***** DATA EXTRACTS *****

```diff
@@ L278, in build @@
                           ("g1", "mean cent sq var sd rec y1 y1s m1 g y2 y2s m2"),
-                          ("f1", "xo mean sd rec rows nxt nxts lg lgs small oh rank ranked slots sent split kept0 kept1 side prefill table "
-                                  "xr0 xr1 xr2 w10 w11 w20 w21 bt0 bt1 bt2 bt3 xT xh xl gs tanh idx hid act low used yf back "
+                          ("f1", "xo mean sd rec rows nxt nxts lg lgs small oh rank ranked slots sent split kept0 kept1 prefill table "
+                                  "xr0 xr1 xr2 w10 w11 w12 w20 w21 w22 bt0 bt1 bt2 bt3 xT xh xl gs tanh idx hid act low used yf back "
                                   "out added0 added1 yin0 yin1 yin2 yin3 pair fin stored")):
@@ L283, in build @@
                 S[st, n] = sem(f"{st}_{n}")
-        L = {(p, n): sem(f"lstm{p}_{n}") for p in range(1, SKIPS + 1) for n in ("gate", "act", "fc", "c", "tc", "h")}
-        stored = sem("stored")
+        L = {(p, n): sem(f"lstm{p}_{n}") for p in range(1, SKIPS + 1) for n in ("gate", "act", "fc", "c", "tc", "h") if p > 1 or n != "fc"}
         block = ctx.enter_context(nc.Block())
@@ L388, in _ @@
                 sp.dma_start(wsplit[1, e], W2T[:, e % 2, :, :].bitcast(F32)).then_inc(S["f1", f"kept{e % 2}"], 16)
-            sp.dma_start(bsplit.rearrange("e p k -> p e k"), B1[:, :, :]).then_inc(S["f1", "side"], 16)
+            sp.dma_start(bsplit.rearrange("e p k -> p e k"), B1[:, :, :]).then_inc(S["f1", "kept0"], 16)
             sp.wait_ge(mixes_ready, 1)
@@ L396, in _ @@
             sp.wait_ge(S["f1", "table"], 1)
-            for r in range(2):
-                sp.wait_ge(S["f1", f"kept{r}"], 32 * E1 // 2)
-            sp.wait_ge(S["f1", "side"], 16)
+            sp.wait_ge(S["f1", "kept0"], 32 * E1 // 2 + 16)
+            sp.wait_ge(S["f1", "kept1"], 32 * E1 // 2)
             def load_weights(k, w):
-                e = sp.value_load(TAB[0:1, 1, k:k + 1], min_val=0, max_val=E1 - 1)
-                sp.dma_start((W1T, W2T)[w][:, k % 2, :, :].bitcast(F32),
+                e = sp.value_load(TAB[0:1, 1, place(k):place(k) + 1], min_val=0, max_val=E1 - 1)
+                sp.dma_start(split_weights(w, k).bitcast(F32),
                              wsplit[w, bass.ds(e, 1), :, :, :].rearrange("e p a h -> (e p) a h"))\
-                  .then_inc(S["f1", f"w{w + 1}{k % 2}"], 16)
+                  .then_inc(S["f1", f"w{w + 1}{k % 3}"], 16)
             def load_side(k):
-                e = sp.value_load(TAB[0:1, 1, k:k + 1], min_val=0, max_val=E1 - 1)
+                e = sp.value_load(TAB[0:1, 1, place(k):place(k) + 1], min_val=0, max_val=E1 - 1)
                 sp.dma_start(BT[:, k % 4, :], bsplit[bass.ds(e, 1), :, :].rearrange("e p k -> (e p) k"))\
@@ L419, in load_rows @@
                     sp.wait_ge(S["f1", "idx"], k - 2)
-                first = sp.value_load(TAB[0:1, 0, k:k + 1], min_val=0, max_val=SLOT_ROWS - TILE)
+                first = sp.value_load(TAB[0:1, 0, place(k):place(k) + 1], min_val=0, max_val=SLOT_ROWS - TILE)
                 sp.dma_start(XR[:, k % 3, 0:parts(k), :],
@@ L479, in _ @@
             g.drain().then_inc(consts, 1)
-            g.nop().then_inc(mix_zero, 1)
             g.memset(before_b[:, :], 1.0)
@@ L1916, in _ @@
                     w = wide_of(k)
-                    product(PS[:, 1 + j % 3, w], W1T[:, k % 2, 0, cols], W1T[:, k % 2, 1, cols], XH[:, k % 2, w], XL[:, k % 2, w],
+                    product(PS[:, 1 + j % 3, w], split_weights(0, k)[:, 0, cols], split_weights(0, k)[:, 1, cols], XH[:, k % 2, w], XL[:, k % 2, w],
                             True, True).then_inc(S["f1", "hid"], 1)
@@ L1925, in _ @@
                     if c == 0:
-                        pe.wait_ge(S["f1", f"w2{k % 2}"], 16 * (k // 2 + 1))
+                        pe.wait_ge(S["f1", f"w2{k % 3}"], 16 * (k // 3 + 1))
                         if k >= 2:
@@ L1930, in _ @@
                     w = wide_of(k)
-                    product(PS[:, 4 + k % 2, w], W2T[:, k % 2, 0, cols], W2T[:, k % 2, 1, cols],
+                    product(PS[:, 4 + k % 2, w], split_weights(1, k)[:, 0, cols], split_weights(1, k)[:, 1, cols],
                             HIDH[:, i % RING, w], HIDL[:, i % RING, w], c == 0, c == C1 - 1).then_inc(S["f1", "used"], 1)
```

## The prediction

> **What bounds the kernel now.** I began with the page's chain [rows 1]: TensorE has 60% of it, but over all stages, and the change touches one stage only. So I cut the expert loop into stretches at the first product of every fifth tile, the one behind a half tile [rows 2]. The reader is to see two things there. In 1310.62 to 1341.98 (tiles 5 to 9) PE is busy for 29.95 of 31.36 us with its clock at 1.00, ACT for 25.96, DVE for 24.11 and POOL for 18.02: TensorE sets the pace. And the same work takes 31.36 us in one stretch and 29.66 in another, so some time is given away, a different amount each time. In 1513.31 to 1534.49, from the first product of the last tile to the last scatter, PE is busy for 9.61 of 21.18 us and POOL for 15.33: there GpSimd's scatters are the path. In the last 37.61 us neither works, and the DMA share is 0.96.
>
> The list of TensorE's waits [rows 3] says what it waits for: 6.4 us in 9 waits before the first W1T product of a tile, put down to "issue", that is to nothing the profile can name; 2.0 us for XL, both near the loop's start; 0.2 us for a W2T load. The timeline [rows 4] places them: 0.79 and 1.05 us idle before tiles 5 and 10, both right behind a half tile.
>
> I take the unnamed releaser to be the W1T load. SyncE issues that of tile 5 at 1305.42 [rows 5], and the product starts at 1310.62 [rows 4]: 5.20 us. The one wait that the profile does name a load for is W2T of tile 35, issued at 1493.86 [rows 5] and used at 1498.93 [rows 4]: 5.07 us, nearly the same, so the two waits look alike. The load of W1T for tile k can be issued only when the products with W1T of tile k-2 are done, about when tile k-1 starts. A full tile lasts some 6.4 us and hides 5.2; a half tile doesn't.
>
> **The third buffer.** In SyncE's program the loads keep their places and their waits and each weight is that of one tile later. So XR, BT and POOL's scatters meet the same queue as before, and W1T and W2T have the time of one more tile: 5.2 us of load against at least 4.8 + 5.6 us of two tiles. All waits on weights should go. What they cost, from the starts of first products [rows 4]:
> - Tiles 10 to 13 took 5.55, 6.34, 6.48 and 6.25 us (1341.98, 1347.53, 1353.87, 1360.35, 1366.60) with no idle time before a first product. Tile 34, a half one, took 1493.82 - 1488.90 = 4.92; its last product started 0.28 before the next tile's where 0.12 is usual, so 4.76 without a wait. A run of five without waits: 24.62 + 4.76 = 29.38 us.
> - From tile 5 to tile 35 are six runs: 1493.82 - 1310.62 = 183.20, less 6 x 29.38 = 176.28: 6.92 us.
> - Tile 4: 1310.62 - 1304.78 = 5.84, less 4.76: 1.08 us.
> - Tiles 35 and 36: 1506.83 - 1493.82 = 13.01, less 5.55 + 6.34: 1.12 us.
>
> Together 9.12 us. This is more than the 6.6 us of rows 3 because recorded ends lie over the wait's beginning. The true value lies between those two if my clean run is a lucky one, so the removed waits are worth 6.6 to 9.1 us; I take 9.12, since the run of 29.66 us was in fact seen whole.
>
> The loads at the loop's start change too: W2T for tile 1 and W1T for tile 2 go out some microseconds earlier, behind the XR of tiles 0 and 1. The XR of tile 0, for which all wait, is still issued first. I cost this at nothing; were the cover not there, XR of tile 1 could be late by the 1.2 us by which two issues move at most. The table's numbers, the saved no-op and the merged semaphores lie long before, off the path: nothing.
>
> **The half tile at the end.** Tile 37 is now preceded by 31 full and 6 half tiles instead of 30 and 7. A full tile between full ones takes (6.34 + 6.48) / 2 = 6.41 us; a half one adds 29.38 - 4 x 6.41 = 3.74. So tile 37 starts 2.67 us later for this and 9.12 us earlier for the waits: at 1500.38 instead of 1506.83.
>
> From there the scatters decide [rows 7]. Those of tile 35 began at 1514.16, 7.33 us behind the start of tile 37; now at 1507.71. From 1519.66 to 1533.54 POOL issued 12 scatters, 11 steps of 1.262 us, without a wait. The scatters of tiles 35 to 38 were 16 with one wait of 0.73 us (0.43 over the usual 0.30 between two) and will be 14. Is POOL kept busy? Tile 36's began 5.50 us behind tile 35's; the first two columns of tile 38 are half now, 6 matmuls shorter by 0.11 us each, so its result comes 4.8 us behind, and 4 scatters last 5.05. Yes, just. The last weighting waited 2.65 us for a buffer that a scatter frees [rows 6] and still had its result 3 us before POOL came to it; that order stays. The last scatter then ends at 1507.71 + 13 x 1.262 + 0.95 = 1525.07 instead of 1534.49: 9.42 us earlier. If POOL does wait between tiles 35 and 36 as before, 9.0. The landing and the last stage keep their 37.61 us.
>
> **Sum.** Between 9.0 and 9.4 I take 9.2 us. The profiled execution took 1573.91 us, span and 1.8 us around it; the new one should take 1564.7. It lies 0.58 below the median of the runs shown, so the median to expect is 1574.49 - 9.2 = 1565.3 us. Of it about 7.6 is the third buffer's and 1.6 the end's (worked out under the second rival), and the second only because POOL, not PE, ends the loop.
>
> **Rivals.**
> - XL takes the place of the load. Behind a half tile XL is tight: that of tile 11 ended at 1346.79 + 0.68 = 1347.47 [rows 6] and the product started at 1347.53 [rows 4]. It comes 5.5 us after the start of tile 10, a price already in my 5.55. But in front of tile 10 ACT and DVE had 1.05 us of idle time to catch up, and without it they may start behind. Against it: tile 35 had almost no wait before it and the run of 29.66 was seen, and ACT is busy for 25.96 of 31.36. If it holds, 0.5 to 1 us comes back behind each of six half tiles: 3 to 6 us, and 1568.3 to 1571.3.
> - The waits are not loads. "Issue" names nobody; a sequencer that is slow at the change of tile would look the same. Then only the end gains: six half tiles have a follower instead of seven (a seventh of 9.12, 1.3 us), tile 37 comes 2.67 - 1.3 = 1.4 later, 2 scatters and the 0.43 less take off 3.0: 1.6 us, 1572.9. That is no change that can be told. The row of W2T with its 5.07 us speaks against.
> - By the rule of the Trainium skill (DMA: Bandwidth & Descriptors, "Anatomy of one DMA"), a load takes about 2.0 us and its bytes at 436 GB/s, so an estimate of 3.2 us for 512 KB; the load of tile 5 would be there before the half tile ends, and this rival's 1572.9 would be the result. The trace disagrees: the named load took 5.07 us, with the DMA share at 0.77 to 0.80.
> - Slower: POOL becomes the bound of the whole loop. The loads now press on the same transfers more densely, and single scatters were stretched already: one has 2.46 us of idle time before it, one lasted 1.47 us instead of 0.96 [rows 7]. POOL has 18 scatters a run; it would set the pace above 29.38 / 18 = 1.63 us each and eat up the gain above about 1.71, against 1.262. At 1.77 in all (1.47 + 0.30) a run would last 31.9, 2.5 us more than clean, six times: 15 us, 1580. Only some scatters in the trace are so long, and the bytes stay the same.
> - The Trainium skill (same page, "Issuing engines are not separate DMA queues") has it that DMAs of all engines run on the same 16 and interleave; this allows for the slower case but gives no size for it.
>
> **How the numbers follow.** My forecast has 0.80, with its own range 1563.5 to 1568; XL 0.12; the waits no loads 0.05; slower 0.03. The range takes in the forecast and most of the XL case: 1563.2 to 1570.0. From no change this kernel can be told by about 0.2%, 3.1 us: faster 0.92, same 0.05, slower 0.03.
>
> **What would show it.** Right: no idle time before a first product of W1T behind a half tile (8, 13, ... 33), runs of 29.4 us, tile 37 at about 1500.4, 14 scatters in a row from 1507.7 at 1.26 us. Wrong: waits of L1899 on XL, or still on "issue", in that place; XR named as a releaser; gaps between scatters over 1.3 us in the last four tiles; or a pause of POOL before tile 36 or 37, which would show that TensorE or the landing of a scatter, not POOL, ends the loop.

*****

→ **DIRECTIONS FOR THIS TASK**
Lines that contain the string "less" should be copied from the material above.

→ **TASK OUTPUT**
> - From tile 5 to tile 35 are six runs: 1493.82 - 1310.62 = 183.20, less 6 x 29.38 = 176.28: 6.92 us.
> - Tile 4: 1310.62 - 1304.78 = 5.84, less 4.76: 1.08 us.
> - Tiles 35 and 36: 1506.83 - 1493.82 = 13.01, less 5.55 + 6.34: 1.12 us.
> - The waits are not loads. "Issue" names nobody; a sequencer that is slow at the change of tile would look the same. Then only the end gains: six half tiles have a follower instead of seven (a seventh of 9.12, 1.3 us), tile 37 comes 2.67 - 1.3 = 1.4 later, 2 scatters and the 0.43 less take off 3.0: 1.6 us, 1572.9. That is no change that can be told. The row of W2T with its 5.07 us speaks against.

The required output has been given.